* **DATA RECORDS**:
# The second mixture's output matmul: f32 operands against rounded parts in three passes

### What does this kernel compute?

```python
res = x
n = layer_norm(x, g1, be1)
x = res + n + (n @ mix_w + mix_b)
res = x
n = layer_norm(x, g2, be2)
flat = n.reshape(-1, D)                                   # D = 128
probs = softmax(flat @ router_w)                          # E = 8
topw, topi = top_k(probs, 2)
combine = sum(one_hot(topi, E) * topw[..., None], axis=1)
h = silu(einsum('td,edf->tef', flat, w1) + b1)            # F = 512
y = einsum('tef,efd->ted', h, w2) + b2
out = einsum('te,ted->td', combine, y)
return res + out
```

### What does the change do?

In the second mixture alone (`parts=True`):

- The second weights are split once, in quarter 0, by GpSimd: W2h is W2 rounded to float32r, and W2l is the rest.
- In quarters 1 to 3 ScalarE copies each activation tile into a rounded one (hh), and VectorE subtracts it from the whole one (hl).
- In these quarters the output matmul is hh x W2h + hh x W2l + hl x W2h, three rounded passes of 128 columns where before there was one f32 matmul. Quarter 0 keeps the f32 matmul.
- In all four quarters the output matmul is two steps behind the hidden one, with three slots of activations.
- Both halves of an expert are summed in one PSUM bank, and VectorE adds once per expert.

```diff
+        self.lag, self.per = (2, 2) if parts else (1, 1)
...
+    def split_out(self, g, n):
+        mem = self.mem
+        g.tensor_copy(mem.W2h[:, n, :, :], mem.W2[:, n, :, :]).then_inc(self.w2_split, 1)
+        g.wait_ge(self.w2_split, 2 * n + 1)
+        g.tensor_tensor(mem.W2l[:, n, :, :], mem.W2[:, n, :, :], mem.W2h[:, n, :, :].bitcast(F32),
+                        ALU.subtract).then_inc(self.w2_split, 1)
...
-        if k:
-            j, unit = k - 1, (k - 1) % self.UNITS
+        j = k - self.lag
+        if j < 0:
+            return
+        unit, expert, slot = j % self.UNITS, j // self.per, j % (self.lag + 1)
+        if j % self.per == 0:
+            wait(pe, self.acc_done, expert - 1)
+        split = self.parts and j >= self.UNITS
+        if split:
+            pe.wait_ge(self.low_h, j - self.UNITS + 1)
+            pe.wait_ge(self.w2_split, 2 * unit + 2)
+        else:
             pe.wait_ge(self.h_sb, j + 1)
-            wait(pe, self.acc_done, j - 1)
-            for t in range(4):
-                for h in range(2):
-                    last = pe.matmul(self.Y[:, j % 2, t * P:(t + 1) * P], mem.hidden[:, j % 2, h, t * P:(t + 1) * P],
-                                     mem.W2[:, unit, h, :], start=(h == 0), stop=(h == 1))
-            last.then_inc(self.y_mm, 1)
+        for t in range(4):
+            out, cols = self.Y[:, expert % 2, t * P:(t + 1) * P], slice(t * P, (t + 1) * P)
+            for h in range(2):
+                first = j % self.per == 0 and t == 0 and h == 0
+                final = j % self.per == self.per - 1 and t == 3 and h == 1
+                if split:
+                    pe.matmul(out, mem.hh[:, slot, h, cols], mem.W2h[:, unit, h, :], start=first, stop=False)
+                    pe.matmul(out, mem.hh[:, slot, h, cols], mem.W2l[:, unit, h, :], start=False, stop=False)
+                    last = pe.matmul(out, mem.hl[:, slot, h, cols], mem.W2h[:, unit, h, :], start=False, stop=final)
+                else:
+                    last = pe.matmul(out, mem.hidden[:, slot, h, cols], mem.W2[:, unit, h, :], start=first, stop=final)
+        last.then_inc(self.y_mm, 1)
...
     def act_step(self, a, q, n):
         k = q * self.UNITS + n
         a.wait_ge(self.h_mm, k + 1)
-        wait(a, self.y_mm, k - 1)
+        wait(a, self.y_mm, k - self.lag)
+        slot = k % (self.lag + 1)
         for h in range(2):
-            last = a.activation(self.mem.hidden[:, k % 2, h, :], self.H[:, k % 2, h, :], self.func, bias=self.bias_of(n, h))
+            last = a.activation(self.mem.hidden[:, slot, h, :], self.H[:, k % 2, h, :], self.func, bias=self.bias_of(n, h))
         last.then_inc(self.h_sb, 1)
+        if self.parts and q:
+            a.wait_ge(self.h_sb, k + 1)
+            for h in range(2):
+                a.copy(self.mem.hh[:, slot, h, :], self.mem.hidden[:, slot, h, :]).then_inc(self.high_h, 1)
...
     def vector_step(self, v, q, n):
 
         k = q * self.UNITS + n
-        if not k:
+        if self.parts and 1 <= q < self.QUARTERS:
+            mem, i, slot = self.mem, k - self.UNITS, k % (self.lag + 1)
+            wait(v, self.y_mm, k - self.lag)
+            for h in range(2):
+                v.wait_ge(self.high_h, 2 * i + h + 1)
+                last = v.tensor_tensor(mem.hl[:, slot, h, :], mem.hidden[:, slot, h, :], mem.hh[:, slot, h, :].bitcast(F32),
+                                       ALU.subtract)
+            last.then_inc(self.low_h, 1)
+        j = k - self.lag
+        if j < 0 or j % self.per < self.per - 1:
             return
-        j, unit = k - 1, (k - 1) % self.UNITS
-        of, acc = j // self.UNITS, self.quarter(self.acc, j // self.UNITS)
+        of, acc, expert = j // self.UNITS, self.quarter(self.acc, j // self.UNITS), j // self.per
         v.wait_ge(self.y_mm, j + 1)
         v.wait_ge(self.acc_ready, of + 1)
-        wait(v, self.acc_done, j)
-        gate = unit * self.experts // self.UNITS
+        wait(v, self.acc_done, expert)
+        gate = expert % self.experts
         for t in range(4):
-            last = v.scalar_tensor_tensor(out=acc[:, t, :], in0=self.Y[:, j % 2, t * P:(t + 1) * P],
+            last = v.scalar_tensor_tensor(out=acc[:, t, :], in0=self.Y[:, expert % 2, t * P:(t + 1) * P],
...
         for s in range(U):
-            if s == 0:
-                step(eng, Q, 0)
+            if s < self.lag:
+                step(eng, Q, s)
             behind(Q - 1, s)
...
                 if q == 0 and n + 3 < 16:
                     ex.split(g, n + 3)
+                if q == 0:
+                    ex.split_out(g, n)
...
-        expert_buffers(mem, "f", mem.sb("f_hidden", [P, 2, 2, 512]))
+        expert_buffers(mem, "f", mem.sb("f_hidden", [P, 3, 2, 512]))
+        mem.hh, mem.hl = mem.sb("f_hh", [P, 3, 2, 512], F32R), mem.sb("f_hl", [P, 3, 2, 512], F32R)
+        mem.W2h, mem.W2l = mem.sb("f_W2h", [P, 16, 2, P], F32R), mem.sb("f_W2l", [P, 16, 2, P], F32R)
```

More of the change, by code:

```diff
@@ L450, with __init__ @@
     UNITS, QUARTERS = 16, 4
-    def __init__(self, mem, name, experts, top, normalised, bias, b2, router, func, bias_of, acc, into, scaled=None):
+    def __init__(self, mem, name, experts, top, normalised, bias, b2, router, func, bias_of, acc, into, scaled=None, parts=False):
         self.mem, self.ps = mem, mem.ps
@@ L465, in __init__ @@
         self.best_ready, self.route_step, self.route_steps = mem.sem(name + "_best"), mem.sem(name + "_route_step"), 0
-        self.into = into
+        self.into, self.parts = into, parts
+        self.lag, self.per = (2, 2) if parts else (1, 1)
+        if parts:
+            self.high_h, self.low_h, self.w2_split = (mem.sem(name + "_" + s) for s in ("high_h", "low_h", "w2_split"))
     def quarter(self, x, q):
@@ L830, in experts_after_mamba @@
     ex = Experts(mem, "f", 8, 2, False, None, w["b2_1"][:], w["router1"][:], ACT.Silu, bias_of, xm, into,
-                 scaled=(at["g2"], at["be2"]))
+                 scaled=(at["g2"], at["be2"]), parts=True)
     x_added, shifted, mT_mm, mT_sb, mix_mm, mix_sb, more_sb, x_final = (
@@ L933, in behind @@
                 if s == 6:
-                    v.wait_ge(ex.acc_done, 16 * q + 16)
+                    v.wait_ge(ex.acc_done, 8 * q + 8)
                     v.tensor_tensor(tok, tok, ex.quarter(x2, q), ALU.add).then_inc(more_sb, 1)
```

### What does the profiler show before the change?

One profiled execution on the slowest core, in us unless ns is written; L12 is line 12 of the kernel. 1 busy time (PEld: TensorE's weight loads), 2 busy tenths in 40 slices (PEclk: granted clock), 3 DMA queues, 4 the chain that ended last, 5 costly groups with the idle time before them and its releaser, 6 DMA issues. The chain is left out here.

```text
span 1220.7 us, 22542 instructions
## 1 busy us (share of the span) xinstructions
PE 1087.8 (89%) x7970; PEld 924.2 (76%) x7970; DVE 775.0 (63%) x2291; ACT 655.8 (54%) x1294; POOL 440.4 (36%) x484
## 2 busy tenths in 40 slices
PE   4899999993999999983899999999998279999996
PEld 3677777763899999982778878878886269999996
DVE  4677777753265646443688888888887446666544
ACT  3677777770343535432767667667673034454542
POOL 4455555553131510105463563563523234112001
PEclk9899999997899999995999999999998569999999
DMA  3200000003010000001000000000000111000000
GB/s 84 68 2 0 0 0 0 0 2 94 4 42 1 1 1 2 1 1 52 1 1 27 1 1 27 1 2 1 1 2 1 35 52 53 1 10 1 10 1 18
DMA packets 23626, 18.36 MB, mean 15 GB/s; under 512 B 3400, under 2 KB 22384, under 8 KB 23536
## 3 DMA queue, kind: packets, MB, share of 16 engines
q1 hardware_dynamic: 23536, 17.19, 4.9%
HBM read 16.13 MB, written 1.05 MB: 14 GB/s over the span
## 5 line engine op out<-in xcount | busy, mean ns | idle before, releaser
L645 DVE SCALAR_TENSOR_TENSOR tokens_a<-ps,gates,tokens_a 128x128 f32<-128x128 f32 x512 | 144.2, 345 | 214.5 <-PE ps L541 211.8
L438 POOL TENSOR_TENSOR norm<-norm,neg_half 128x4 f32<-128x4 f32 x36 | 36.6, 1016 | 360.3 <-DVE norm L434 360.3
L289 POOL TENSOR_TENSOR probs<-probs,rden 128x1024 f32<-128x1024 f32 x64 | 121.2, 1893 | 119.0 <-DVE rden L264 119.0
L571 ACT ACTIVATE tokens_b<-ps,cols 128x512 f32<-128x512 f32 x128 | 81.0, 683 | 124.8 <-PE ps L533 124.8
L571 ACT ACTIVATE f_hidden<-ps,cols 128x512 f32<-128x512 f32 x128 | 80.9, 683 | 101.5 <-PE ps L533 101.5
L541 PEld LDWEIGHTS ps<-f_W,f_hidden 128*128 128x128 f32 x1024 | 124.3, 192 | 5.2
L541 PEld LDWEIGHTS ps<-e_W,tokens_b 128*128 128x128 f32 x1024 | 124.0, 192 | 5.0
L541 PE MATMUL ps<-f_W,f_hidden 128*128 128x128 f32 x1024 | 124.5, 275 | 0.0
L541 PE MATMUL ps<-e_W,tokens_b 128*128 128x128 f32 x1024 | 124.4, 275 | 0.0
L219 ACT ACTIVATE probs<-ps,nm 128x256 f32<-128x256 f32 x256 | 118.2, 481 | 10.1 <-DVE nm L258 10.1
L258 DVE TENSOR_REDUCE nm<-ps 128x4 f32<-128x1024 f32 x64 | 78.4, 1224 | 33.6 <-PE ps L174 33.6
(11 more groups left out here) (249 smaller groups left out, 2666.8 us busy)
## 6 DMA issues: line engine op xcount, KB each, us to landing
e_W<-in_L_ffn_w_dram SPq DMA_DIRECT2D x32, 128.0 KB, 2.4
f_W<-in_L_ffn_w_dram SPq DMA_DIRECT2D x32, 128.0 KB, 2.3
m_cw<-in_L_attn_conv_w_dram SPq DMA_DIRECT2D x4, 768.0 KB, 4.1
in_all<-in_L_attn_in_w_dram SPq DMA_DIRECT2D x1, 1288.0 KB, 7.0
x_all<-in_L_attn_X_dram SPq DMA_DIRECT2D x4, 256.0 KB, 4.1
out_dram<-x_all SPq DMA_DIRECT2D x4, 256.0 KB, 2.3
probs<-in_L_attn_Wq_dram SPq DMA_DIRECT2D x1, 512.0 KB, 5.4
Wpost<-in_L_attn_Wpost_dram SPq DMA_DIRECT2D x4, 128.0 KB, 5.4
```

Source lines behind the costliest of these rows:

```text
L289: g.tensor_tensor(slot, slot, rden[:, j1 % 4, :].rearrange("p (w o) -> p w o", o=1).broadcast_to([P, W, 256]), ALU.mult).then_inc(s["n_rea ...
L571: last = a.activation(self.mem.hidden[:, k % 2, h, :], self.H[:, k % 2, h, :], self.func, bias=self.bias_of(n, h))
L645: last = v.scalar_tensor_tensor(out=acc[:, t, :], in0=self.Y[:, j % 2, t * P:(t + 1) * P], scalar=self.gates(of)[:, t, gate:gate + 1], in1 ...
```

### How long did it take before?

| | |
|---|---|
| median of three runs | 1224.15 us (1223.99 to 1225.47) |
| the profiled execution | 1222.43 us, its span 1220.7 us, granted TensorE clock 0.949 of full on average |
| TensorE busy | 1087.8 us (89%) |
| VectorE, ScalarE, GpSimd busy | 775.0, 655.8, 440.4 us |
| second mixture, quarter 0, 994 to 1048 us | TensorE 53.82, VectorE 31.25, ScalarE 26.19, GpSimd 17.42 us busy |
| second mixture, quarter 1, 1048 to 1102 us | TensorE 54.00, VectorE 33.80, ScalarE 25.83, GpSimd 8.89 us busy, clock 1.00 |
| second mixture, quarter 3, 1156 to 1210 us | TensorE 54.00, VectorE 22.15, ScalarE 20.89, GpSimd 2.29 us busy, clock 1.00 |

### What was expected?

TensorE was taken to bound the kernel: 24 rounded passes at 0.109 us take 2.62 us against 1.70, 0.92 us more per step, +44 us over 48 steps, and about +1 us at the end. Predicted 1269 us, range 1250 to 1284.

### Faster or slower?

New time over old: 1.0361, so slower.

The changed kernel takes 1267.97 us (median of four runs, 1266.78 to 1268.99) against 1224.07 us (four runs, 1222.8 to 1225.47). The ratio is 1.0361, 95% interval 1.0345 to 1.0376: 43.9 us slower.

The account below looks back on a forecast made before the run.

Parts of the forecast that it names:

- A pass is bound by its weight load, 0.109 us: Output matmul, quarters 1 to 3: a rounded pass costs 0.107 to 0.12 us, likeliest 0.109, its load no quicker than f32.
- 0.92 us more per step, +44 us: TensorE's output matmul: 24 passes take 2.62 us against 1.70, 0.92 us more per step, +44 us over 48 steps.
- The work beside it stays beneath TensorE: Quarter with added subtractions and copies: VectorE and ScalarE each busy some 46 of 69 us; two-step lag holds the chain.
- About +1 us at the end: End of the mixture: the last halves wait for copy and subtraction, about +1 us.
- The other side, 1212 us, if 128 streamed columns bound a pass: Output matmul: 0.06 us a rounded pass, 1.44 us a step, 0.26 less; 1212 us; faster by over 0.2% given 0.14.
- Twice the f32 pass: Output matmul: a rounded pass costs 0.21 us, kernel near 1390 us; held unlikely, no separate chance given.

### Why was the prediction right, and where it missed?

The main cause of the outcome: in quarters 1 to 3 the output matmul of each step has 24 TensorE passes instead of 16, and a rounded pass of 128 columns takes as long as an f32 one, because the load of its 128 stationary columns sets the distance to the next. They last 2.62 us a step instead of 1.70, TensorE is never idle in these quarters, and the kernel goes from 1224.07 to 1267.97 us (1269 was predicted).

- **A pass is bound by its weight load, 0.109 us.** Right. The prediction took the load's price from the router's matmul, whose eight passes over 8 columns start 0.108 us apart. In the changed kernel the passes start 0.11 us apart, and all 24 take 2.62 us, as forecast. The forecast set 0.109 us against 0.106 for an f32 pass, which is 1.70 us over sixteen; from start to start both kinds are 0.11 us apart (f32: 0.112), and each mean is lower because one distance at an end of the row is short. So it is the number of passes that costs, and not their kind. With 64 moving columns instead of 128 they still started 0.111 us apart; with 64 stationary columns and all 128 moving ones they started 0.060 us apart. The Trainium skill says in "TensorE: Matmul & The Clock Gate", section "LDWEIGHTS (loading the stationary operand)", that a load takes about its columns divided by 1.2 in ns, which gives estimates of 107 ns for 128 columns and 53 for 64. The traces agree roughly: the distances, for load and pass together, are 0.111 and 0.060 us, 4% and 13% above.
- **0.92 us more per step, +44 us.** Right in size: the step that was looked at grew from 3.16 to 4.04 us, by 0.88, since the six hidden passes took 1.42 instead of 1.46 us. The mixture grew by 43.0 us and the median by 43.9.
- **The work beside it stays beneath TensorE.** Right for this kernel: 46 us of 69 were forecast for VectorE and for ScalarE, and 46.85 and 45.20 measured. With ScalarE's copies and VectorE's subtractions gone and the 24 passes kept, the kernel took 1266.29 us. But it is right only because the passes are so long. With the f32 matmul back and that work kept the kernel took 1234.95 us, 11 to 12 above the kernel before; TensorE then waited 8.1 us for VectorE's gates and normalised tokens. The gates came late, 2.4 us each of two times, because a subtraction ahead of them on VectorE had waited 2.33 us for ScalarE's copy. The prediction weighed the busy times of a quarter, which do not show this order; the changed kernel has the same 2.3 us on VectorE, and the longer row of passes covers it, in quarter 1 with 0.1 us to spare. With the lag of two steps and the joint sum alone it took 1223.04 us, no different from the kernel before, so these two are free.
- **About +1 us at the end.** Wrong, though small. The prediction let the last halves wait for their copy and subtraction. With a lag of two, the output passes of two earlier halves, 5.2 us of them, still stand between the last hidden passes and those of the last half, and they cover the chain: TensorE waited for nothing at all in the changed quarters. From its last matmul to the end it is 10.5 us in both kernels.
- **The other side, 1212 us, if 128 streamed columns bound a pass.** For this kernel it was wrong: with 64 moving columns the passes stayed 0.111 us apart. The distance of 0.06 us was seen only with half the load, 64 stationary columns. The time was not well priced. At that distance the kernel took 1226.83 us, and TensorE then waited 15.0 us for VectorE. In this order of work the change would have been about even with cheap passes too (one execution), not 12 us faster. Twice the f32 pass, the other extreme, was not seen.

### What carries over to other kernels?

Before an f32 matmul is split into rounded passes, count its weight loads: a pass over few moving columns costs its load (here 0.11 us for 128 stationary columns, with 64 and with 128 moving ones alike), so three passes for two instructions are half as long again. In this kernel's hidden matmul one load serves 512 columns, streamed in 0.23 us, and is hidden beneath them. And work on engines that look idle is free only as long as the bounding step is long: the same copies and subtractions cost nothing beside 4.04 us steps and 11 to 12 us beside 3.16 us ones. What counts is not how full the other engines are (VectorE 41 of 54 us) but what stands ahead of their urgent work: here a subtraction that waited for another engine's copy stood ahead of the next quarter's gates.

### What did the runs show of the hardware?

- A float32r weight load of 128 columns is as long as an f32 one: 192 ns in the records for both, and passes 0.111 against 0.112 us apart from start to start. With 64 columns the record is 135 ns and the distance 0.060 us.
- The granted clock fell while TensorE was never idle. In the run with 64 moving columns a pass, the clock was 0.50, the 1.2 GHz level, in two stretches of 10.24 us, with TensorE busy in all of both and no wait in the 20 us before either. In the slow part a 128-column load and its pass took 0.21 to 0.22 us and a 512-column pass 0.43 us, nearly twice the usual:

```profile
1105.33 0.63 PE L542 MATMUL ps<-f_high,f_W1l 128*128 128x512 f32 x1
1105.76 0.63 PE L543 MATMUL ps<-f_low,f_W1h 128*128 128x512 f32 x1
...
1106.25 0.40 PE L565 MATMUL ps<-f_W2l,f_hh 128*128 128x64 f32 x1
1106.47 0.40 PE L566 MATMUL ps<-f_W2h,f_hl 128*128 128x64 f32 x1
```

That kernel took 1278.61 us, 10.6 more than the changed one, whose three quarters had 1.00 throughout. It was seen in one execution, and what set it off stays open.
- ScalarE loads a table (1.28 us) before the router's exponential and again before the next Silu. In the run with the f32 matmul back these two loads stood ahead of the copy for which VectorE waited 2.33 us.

* **EXERCISE DIRECTIONS**: Across the listing above, report every line where "else" occurs.

* **OUTPUT FOR THIS EXERCISE**:
+        self.lag, self.per = (2, 2) if parts else (1, 1)
+        else:
+                else:
+        self.lag, self.per = (2, 2) if parts else (1, 1)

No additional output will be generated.